* [Task requirements]:
Starting at the line that has "3387.4 us |" and stopping after the line that has "3348.94 us |", reproduce the listing below exactly; omit everything else.

* [Records supplied]:
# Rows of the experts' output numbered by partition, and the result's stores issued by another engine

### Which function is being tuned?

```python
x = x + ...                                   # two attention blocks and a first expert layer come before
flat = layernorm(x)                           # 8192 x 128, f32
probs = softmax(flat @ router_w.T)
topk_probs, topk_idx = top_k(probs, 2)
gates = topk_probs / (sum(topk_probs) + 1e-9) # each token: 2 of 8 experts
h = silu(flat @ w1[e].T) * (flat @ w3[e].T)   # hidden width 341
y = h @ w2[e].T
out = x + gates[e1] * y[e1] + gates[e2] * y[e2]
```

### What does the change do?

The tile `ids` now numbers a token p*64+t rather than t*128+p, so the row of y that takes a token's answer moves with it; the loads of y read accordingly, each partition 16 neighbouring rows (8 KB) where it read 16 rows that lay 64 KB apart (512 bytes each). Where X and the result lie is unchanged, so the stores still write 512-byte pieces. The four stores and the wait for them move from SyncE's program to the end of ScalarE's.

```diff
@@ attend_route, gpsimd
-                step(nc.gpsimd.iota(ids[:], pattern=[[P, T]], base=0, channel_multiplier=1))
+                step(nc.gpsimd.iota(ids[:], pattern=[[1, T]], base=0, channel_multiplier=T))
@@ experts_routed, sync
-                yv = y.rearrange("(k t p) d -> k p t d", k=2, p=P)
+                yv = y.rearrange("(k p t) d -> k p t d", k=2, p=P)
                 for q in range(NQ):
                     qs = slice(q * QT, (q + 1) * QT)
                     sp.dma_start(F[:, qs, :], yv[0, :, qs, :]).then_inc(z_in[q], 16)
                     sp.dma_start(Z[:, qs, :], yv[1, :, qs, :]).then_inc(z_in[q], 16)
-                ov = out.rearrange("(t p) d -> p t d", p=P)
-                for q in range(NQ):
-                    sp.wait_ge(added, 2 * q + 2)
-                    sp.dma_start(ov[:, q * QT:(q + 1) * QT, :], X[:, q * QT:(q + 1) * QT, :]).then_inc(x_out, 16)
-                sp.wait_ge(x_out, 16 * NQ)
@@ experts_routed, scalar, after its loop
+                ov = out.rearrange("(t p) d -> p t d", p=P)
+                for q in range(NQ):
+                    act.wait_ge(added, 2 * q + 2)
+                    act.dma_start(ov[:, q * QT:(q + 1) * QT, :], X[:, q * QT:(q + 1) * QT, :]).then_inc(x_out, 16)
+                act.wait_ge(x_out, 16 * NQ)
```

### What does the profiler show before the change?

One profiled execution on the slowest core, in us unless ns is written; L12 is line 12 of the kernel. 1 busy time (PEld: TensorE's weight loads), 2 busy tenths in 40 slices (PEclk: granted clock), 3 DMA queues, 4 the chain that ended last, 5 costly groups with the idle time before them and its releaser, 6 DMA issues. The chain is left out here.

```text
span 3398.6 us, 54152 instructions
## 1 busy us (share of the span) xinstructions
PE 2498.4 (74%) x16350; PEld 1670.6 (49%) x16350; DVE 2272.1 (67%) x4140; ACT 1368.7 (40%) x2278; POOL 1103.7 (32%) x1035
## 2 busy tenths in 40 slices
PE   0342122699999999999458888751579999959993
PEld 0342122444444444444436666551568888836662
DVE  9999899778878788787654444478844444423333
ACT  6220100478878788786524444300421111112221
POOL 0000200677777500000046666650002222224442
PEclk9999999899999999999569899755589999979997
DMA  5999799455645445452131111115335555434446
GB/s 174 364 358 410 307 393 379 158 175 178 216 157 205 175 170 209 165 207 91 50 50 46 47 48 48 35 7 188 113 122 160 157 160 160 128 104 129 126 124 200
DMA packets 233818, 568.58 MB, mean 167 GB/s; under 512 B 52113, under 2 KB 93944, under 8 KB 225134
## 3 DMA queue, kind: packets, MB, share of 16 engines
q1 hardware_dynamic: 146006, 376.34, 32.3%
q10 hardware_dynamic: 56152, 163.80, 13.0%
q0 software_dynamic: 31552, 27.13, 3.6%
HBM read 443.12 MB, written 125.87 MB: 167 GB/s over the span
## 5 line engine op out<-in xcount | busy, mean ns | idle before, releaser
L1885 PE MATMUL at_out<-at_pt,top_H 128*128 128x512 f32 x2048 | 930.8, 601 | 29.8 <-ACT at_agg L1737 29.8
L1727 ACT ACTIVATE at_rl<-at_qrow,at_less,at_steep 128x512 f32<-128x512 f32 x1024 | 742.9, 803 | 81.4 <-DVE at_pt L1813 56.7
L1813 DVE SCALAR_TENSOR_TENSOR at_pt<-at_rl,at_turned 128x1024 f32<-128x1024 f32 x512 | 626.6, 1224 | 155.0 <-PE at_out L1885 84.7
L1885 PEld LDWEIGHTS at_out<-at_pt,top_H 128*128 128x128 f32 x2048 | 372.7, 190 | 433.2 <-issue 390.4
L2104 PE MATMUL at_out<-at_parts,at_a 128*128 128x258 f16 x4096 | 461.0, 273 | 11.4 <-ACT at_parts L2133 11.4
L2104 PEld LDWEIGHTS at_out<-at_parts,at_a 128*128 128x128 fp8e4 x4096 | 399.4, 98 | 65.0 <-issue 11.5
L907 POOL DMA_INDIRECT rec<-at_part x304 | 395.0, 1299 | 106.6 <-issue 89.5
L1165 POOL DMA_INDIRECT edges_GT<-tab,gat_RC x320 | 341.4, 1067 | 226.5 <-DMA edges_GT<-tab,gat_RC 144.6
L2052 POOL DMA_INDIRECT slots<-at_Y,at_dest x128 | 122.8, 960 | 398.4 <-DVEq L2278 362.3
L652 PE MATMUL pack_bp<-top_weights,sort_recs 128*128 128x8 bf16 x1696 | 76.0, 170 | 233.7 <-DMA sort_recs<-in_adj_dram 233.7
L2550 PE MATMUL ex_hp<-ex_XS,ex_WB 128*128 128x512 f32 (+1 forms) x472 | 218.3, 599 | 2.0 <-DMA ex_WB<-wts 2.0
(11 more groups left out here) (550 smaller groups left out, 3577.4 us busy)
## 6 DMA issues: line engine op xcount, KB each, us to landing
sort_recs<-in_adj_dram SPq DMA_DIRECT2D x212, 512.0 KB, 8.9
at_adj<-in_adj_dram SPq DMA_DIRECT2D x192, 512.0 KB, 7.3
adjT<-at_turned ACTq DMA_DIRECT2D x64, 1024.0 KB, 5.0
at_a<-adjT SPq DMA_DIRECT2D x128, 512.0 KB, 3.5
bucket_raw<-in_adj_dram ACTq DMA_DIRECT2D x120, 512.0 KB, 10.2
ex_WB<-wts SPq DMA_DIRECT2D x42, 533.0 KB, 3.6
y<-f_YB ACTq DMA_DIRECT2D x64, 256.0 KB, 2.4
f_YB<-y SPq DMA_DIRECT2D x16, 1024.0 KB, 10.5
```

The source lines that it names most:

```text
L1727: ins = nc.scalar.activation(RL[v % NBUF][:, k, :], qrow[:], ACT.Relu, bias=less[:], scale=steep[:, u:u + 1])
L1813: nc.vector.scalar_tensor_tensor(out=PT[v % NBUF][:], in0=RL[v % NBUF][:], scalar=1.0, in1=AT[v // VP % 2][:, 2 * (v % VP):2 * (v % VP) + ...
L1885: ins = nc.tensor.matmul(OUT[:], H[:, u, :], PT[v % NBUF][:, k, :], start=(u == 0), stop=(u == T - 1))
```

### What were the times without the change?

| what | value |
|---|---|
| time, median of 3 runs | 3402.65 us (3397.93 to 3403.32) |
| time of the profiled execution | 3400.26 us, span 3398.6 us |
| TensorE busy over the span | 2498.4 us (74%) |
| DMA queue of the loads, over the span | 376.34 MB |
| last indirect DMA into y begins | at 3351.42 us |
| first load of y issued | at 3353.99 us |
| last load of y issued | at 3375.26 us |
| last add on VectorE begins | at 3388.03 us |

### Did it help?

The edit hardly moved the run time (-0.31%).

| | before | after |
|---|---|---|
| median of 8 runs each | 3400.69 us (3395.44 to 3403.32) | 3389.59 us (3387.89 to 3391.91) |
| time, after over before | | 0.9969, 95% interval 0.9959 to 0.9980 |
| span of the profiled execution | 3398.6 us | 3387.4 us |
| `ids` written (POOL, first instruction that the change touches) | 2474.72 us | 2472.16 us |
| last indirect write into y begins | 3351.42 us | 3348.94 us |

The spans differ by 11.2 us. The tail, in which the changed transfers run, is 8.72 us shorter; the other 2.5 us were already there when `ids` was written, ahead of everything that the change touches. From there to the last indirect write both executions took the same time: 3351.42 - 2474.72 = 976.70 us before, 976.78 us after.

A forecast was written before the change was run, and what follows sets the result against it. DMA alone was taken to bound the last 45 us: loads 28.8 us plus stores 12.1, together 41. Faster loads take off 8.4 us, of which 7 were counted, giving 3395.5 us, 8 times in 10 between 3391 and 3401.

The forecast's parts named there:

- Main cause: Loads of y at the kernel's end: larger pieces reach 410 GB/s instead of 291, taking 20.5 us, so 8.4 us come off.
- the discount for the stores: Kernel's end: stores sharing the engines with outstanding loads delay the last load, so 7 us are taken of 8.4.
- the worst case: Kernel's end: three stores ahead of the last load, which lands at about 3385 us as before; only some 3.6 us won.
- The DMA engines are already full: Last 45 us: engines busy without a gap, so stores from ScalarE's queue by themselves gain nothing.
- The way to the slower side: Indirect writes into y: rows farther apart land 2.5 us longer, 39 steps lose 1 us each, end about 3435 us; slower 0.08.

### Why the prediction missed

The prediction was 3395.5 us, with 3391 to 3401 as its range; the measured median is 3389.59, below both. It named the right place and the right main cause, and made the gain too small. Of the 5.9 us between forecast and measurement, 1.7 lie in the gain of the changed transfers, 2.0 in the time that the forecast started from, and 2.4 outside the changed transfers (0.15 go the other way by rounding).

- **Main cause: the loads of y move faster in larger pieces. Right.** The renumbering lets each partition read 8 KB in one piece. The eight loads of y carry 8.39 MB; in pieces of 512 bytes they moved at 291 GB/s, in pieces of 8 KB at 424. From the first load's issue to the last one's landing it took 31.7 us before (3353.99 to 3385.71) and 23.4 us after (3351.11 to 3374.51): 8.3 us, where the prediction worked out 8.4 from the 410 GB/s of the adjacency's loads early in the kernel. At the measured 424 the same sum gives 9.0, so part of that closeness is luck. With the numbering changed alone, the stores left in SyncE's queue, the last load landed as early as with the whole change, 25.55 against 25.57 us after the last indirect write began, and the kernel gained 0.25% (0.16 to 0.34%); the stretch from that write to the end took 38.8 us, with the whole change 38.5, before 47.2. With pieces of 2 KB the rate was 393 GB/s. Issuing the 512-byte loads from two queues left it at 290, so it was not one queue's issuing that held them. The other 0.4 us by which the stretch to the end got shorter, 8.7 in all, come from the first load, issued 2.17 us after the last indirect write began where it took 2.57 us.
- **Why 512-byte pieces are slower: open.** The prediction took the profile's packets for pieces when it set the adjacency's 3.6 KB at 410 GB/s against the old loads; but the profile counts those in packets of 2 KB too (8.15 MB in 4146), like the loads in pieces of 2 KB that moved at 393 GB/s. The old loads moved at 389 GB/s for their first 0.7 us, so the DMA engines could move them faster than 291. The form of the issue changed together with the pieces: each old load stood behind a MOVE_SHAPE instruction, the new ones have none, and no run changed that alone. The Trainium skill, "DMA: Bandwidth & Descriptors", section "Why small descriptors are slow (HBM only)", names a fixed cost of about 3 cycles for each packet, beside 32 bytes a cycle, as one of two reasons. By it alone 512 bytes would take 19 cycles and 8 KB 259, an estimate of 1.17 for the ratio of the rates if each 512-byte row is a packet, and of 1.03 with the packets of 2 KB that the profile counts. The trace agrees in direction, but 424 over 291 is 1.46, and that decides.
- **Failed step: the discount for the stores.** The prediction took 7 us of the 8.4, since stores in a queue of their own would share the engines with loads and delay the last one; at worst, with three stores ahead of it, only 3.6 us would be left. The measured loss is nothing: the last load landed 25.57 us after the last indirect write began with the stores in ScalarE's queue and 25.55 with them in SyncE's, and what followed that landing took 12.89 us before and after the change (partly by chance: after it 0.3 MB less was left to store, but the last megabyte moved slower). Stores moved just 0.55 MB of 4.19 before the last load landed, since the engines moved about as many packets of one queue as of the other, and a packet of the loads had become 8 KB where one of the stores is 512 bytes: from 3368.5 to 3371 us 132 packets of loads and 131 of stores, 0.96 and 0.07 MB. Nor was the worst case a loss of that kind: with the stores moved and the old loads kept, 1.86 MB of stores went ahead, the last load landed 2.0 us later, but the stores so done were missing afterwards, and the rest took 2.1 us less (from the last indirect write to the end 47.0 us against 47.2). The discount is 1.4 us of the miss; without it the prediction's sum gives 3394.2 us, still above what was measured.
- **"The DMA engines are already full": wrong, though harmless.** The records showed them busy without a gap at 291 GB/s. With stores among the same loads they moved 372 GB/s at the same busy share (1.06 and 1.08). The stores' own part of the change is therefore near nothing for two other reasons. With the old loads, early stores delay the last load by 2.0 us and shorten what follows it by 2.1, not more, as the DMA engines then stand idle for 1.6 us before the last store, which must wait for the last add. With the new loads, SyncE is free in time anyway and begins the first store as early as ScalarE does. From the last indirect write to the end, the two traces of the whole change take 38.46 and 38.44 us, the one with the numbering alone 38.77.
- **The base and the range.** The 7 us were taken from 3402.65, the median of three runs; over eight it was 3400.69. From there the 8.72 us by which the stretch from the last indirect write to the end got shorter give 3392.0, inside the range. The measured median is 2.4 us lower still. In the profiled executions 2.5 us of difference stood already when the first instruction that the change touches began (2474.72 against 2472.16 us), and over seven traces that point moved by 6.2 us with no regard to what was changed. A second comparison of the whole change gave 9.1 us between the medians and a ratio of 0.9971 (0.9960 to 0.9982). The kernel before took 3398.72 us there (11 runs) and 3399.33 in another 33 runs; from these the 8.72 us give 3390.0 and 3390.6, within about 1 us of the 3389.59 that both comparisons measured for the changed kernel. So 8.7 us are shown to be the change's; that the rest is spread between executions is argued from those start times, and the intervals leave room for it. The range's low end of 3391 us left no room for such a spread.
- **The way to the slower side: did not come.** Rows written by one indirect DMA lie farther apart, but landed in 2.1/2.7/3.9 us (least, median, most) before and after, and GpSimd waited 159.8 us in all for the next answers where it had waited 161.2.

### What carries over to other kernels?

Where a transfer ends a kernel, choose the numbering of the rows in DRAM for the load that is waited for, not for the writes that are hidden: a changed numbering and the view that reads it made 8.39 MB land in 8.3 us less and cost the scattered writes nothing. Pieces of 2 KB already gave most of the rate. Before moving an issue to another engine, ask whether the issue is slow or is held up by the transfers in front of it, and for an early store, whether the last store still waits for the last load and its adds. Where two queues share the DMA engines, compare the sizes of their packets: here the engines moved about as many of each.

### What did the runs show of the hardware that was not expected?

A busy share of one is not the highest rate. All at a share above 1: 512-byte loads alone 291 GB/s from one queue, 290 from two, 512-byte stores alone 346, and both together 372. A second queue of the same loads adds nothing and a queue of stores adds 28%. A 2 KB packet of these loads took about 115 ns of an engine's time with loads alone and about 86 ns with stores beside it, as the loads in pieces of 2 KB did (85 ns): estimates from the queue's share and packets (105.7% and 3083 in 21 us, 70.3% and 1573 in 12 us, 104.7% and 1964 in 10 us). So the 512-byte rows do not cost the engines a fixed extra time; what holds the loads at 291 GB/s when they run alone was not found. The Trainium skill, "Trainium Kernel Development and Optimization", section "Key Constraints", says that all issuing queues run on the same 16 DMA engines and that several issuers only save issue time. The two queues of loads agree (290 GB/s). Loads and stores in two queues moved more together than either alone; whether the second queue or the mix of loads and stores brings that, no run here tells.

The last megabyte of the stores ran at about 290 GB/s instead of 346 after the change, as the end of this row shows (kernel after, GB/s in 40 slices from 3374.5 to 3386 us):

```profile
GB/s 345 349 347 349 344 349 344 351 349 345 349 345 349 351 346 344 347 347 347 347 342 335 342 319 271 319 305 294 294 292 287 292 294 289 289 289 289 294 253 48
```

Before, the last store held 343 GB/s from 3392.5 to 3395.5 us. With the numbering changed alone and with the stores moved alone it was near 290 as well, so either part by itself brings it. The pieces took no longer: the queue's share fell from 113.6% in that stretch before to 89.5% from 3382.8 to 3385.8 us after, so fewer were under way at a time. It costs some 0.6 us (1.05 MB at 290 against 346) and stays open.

* [Completed task]:
| span of the profiled execution | 3398.6 us | 3387.4 us |
| `ids` written (POOL, first instruction that the change touches) | 2474.72 us | 2472.16 us |
| last indirect write into y begins | 3351.42 us | 3348.94 us |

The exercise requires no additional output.